**TASK**.
Select the lines of the records containing the word "Trainium" and list them.

Stored items:
*** Begin section ***
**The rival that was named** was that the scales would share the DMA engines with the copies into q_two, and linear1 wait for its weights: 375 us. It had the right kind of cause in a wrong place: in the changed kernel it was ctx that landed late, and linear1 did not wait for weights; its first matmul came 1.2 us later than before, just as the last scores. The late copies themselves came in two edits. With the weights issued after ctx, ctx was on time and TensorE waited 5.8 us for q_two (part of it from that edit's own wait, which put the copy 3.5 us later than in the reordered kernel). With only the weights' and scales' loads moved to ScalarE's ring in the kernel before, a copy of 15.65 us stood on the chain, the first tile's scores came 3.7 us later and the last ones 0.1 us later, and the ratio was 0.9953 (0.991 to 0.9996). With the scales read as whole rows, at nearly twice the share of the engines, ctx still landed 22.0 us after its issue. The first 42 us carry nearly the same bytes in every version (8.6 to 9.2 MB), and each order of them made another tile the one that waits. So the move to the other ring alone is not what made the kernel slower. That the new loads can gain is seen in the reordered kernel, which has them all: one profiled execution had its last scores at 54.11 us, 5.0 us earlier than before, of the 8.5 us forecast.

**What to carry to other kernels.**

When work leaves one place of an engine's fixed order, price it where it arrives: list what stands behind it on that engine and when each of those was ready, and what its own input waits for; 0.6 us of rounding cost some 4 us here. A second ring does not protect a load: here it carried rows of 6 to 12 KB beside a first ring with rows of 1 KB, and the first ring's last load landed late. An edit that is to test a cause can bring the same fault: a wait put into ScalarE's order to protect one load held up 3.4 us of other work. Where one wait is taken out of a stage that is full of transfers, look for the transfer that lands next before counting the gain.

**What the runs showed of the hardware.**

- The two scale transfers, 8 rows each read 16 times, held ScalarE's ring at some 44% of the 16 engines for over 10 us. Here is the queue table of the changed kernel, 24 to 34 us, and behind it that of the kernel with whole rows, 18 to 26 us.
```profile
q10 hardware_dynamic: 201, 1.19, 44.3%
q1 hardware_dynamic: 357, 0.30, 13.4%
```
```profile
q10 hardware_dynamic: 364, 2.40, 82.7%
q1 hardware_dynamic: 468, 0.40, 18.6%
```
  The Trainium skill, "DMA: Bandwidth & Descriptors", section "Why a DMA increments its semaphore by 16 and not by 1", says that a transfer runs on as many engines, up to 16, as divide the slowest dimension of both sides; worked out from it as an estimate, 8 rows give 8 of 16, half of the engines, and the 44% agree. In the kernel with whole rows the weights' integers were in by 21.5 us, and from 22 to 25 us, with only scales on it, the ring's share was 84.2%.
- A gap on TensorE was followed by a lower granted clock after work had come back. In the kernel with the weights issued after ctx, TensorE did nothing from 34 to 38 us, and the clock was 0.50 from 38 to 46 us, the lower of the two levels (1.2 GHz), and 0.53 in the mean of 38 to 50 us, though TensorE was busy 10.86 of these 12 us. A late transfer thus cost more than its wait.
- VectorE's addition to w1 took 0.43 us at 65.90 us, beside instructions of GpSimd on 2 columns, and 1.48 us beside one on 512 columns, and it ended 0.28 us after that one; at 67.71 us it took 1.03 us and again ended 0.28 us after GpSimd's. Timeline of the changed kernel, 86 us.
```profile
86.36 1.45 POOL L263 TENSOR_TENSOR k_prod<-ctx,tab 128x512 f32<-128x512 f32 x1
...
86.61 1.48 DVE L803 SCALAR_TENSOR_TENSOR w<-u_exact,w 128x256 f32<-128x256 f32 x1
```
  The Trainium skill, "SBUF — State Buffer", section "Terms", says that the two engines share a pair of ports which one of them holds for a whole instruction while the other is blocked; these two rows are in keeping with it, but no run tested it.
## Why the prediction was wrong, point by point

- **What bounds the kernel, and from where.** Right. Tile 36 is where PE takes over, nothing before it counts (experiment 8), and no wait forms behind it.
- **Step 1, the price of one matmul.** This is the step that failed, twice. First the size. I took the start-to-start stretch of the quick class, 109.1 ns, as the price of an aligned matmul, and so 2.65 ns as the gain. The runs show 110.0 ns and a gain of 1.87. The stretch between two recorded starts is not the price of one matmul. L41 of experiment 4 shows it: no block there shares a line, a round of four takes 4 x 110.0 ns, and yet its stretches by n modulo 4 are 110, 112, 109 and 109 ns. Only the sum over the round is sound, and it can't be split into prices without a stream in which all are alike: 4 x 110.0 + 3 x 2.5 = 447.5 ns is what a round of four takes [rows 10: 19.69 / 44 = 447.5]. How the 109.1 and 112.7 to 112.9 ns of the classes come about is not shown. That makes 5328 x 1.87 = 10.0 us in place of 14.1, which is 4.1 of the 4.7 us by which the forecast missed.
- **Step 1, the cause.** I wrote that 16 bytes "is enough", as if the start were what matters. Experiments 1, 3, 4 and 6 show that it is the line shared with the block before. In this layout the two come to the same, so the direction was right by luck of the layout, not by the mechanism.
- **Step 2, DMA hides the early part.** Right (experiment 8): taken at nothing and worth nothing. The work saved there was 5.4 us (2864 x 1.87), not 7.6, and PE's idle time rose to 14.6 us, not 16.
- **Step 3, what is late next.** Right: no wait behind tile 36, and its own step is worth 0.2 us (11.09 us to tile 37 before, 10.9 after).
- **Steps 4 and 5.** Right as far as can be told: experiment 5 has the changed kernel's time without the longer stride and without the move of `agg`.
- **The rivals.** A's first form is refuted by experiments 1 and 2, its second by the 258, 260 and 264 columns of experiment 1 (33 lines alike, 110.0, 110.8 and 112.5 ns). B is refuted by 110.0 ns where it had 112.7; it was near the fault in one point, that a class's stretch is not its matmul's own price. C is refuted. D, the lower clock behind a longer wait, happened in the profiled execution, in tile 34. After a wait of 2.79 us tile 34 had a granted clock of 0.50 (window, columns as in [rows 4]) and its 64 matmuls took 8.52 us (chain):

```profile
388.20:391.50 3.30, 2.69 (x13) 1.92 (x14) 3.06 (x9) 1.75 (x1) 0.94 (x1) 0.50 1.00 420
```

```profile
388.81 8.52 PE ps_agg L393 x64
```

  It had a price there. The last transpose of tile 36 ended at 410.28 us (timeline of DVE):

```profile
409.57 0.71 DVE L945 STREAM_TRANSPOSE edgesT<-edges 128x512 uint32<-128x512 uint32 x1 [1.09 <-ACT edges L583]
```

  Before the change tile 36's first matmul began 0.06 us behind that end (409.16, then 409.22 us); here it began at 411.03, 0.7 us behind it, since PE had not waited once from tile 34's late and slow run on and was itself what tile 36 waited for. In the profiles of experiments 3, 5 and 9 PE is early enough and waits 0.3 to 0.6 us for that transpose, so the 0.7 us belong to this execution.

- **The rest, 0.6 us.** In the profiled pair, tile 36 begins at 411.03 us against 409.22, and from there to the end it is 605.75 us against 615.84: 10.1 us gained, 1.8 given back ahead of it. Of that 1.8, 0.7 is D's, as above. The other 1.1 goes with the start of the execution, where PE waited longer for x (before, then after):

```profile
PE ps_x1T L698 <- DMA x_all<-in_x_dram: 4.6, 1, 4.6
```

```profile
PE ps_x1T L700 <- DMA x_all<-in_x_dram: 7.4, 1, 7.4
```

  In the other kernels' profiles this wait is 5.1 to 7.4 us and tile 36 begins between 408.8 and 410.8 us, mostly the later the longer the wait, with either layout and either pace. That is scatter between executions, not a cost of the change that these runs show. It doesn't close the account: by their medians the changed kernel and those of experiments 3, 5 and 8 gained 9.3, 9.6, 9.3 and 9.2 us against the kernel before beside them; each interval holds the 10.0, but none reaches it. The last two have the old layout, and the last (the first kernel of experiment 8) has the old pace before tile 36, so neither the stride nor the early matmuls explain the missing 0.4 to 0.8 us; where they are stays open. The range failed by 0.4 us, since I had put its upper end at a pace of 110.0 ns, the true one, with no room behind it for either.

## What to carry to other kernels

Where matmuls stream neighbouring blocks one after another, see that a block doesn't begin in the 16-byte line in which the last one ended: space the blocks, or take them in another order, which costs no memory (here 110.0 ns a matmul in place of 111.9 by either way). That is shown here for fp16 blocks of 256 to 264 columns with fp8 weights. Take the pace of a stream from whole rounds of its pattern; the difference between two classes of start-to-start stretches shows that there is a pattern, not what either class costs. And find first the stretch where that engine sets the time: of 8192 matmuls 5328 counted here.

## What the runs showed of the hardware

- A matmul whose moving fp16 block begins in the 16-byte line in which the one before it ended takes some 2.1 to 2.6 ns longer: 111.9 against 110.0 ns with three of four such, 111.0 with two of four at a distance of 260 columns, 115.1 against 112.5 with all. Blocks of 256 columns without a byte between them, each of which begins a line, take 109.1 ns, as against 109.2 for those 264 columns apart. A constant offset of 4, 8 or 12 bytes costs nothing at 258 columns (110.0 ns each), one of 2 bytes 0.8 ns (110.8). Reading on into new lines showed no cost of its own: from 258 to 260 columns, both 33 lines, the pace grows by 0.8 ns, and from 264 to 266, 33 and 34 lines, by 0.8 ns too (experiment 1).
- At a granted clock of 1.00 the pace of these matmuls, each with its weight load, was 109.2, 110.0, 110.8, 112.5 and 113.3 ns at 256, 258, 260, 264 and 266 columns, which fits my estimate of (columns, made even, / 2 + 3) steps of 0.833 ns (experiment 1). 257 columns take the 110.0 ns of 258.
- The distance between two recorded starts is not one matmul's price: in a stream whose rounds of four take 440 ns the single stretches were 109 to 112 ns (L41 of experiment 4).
*** End section ***
**TASK ANSWER**.
  The Trainium skill, "DMA: Bandwidth & Descriptors", section "Why a DMA increments its semaphore by 16 and not by 1", says that a transfer runs on as many engines, up to 16, as divide the slowest dimension of both sides; worked out from it as an estimate, 8 rows give 8 of 16, half of the engines, and the 44% agree. In the kernel with whole rows the weights' integers were in by 21.5 us, and from 22 to 25 us, with only scales on it, the ring's share was 84.2%.
  The Trainium skill, "SBUF — State Buffer", section "Terms", says that the two engines share a pair of ports which one of them holds for a whole instruction while the other is blocked; these two rows are in keeping with it, but no run tested it.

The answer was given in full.